Data entries
Start of Block

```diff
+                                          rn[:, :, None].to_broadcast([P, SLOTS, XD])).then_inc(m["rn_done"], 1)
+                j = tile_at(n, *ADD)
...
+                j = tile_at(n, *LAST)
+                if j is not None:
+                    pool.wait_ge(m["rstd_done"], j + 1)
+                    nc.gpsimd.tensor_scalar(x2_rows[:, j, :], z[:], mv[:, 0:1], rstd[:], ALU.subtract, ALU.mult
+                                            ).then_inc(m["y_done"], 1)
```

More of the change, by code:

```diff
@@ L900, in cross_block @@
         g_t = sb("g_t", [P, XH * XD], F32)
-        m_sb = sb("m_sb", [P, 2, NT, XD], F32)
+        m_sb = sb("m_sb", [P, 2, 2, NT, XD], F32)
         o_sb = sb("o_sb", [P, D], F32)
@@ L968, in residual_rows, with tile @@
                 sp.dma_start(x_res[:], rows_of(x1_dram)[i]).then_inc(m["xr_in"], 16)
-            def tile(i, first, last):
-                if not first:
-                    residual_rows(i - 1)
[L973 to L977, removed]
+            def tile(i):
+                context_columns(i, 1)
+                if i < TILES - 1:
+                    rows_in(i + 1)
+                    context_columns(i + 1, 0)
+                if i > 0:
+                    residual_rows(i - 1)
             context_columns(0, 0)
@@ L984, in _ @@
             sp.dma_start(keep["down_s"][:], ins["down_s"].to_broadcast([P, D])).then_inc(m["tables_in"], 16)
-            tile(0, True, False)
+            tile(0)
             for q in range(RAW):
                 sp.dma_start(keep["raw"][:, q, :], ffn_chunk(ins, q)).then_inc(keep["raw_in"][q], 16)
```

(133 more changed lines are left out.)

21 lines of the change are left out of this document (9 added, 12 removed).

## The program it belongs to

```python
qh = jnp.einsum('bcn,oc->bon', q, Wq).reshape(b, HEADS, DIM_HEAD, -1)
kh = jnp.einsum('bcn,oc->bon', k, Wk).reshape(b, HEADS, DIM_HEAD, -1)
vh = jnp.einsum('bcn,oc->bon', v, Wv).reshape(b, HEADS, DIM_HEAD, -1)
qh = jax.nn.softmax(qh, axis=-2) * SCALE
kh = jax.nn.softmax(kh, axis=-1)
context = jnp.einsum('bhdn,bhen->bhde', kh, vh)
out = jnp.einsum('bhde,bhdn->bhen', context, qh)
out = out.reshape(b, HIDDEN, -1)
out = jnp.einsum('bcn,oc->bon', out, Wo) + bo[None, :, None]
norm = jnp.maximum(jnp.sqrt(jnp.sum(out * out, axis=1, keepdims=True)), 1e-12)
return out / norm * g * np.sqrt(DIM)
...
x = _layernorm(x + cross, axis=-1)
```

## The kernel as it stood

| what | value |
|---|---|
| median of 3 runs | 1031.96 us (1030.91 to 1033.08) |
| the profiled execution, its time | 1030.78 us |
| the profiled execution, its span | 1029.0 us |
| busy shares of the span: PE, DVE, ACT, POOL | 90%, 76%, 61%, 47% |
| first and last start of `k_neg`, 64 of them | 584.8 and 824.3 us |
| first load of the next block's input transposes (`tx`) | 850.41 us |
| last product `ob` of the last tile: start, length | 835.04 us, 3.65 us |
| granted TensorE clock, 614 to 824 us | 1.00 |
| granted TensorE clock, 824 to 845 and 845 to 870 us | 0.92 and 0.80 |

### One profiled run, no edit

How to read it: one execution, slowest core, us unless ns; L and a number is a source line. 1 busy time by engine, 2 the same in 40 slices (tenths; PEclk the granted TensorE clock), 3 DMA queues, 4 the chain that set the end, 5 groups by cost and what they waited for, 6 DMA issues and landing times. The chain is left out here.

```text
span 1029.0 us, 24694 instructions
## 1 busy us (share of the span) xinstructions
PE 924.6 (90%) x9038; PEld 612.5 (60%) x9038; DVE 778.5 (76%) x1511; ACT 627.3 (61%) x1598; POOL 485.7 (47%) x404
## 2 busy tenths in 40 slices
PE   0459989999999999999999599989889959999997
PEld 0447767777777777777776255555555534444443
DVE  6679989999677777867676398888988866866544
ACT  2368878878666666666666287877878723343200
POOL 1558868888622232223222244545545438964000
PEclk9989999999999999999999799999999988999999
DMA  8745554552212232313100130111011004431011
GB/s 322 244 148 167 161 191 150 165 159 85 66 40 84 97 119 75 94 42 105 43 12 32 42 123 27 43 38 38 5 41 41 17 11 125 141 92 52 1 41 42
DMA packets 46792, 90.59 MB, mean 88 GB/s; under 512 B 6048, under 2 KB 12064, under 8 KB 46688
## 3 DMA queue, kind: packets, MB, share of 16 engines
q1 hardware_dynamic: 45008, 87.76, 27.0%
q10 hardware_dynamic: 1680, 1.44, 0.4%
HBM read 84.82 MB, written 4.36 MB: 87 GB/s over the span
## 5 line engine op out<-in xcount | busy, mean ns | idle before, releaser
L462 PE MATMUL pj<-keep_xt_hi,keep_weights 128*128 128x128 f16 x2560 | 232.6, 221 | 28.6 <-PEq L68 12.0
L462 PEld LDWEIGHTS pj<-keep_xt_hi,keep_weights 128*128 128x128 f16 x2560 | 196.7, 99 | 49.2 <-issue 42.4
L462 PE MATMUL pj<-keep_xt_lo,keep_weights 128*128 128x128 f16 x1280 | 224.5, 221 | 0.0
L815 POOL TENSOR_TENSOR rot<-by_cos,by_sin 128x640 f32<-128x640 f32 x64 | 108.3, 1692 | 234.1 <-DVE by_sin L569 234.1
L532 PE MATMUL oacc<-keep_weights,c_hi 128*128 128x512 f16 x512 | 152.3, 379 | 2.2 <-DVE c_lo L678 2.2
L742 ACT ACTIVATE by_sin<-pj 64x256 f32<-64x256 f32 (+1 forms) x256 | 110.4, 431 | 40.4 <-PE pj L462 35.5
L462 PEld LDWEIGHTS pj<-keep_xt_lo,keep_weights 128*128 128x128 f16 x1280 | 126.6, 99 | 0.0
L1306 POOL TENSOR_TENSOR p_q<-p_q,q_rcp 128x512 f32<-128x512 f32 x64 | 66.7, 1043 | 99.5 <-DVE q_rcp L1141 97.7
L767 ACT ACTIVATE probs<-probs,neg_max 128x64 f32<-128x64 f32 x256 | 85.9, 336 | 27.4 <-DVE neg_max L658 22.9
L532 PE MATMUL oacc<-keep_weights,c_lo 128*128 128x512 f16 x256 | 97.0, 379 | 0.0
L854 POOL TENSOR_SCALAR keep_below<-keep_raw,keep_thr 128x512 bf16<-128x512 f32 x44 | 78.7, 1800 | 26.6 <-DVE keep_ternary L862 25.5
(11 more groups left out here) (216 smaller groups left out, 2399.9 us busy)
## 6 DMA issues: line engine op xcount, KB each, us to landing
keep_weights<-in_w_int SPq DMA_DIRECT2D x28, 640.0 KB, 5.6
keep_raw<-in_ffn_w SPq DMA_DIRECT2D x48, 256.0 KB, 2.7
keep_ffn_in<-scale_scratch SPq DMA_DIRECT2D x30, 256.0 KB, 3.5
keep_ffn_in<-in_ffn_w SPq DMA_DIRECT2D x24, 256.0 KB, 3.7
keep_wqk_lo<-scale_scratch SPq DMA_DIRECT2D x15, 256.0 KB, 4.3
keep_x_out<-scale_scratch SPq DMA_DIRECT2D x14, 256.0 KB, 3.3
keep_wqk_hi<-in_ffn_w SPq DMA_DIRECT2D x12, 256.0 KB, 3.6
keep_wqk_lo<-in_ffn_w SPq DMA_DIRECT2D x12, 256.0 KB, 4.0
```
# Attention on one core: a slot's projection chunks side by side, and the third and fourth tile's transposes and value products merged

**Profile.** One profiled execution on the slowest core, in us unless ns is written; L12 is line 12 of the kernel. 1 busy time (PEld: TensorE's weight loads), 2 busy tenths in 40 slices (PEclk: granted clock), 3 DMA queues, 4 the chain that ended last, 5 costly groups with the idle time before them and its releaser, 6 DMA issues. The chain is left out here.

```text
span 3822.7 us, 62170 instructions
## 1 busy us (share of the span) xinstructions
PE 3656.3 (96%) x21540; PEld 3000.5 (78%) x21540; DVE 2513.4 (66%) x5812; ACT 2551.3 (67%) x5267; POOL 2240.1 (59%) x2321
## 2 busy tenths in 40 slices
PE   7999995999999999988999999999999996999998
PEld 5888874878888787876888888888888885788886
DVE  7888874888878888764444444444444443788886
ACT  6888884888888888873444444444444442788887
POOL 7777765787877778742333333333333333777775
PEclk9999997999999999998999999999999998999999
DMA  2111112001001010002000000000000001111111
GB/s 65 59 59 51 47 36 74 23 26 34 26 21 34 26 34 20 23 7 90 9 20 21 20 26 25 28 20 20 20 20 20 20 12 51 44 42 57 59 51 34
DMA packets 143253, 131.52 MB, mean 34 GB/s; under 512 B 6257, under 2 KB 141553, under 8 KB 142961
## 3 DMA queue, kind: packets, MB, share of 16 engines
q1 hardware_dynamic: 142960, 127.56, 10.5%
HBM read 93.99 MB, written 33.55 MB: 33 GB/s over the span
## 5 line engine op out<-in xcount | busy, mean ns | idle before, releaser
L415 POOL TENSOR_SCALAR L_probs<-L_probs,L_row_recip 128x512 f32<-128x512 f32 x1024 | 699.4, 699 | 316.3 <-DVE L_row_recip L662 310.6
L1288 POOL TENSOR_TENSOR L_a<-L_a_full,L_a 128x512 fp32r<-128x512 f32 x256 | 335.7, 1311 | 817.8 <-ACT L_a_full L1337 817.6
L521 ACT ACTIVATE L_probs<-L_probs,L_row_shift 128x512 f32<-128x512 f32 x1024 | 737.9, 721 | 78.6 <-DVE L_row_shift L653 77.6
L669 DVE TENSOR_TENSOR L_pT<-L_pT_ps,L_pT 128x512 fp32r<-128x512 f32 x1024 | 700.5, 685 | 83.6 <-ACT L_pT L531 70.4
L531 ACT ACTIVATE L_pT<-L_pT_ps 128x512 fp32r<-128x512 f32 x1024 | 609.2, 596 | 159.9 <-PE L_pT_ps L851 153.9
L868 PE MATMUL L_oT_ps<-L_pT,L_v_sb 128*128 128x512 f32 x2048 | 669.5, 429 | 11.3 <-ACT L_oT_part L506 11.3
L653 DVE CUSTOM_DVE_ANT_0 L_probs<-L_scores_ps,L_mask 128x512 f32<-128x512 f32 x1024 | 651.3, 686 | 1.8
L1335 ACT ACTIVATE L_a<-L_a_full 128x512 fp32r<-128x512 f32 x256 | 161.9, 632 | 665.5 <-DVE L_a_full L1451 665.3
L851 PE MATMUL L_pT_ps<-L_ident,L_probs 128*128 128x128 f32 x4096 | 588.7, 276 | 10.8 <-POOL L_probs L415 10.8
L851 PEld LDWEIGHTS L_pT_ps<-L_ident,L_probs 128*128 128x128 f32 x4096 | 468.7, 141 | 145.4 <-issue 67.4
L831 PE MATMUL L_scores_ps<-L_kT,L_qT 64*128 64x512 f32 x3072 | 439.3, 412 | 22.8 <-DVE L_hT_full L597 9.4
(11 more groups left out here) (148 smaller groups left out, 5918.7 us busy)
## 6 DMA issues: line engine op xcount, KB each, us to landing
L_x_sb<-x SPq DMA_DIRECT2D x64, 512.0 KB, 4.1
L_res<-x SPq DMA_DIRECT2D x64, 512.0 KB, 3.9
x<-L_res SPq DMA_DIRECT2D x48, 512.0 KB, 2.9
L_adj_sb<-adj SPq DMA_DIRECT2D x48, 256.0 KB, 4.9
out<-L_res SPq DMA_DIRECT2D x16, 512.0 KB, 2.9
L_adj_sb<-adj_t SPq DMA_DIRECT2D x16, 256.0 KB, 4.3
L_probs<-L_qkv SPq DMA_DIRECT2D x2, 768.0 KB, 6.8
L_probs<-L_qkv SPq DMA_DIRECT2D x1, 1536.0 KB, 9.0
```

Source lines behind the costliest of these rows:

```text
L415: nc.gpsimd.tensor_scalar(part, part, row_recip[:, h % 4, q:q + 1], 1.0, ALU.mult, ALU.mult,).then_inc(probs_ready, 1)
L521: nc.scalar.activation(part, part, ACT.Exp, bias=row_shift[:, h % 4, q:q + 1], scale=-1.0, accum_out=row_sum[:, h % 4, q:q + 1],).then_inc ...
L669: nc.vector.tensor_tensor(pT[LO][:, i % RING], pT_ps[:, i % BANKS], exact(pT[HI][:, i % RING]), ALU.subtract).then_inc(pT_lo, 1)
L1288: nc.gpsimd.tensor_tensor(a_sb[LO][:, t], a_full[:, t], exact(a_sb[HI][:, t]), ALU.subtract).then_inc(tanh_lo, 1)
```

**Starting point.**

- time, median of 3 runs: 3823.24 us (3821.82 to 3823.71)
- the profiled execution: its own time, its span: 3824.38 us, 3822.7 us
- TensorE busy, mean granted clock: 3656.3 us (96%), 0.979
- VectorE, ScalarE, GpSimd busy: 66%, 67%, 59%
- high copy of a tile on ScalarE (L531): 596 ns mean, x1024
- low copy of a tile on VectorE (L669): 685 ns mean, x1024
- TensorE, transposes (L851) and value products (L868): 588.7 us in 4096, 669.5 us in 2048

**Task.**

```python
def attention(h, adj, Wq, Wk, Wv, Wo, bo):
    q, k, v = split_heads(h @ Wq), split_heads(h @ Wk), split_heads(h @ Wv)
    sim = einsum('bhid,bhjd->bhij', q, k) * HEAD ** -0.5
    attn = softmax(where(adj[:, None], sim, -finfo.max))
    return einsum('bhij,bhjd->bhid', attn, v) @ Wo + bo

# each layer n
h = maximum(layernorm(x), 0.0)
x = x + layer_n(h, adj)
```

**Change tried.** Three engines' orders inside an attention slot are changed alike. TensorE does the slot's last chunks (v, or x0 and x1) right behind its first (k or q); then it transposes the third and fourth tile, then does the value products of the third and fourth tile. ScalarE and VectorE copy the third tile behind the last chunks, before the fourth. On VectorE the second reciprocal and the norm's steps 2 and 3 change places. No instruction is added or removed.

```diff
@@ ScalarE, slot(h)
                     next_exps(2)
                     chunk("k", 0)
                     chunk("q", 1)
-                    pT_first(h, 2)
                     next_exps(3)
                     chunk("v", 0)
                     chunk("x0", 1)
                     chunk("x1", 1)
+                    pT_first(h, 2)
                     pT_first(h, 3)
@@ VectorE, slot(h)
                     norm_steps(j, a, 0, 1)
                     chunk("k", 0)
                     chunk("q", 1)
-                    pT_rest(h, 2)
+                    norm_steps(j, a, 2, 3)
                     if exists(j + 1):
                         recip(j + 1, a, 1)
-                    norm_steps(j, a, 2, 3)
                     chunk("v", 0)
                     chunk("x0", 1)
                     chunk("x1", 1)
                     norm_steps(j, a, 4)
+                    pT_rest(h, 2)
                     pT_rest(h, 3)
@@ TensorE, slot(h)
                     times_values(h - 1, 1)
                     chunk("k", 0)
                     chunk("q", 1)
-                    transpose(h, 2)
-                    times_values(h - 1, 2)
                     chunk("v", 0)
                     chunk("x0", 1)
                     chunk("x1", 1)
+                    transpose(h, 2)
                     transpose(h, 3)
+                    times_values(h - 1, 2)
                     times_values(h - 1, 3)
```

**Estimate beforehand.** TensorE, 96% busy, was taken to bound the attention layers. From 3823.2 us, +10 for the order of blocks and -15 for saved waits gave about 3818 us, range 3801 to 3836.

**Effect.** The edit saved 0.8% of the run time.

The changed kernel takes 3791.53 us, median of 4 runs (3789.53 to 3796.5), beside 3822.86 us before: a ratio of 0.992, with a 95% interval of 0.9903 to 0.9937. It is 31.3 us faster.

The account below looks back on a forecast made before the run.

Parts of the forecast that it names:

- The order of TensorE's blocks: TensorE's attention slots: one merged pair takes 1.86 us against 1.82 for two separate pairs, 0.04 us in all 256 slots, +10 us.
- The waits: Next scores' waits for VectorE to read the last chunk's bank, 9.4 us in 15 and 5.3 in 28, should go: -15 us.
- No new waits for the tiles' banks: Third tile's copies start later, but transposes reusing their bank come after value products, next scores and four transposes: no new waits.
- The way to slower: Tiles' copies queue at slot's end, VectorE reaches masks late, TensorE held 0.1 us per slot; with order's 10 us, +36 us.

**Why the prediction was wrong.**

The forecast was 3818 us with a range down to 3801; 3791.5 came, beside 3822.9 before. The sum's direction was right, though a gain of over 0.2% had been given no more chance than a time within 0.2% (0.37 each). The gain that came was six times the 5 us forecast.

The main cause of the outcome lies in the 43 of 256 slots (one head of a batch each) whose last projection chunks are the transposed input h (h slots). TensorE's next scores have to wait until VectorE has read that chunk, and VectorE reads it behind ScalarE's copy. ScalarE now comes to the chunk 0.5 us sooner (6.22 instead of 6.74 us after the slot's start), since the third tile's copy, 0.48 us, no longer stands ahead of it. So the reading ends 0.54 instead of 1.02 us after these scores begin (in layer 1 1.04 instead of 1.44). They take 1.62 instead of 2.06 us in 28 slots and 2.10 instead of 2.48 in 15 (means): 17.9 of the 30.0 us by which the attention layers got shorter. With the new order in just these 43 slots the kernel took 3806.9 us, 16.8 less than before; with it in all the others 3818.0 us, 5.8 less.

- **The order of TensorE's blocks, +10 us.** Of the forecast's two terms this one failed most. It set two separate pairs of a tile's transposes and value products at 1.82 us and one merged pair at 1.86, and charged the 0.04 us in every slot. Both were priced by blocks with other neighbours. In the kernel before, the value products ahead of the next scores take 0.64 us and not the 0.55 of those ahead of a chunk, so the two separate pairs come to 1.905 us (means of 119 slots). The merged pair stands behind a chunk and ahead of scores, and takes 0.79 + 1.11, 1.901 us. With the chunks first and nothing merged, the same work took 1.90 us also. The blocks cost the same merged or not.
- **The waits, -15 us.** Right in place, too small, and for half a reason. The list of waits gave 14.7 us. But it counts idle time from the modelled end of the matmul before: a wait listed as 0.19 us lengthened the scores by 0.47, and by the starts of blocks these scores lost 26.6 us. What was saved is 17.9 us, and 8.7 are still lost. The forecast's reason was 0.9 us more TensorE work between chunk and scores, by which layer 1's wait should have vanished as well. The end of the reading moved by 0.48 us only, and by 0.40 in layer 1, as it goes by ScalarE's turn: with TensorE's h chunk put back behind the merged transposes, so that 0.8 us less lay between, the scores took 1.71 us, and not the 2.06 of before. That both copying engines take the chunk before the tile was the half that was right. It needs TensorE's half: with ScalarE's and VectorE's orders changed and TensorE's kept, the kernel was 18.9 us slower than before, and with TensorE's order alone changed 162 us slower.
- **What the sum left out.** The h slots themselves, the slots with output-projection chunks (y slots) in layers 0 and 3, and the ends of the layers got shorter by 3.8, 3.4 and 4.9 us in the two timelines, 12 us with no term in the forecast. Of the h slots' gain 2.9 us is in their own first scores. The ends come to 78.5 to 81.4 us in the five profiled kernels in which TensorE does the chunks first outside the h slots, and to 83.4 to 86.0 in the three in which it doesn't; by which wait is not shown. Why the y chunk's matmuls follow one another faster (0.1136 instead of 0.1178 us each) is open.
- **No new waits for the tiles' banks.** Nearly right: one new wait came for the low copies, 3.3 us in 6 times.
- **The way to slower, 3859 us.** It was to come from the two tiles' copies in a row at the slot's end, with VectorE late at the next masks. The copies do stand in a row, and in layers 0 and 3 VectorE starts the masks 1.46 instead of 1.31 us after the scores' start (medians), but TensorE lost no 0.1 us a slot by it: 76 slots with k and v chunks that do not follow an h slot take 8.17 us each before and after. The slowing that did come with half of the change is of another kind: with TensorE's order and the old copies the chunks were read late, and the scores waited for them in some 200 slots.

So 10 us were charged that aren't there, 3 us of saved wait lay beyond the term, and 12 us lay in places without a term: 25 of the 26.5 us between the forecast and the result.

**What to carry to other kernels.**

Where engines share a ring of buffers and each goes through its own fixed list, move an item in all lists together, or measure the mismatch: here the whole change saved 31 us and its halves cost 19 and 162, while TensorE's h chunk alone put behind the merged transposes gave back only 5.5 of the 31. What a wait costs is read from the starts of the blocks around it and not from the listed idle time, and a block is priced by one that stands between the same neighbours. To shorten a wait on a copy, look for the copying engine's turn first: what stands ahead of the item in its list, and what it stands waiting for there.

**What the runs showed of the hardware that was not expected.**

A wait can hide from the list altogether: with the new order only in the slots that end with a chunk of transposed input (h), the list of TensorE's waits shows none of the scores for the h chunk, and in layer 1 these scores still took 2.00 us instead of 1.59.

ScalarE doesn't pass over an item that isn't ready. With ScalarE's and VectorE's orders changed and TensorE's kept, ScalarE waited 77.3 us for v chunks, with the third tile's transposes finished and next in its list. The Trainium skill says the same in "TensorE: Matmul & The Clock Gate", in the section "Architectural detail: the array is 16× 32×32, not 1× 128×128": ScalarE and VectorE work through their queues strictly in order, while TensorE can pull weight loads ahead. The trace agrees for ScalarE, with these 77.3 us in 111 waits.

End of Block

Exercise directions
Those lines above that contain the string "bhde" should be returned.

Answer area
context = jnp.einsum('bhdn,bhen->bhde', kh, vh)
out = jnp.einsum('bhde,bhdn->bhen', context, qh)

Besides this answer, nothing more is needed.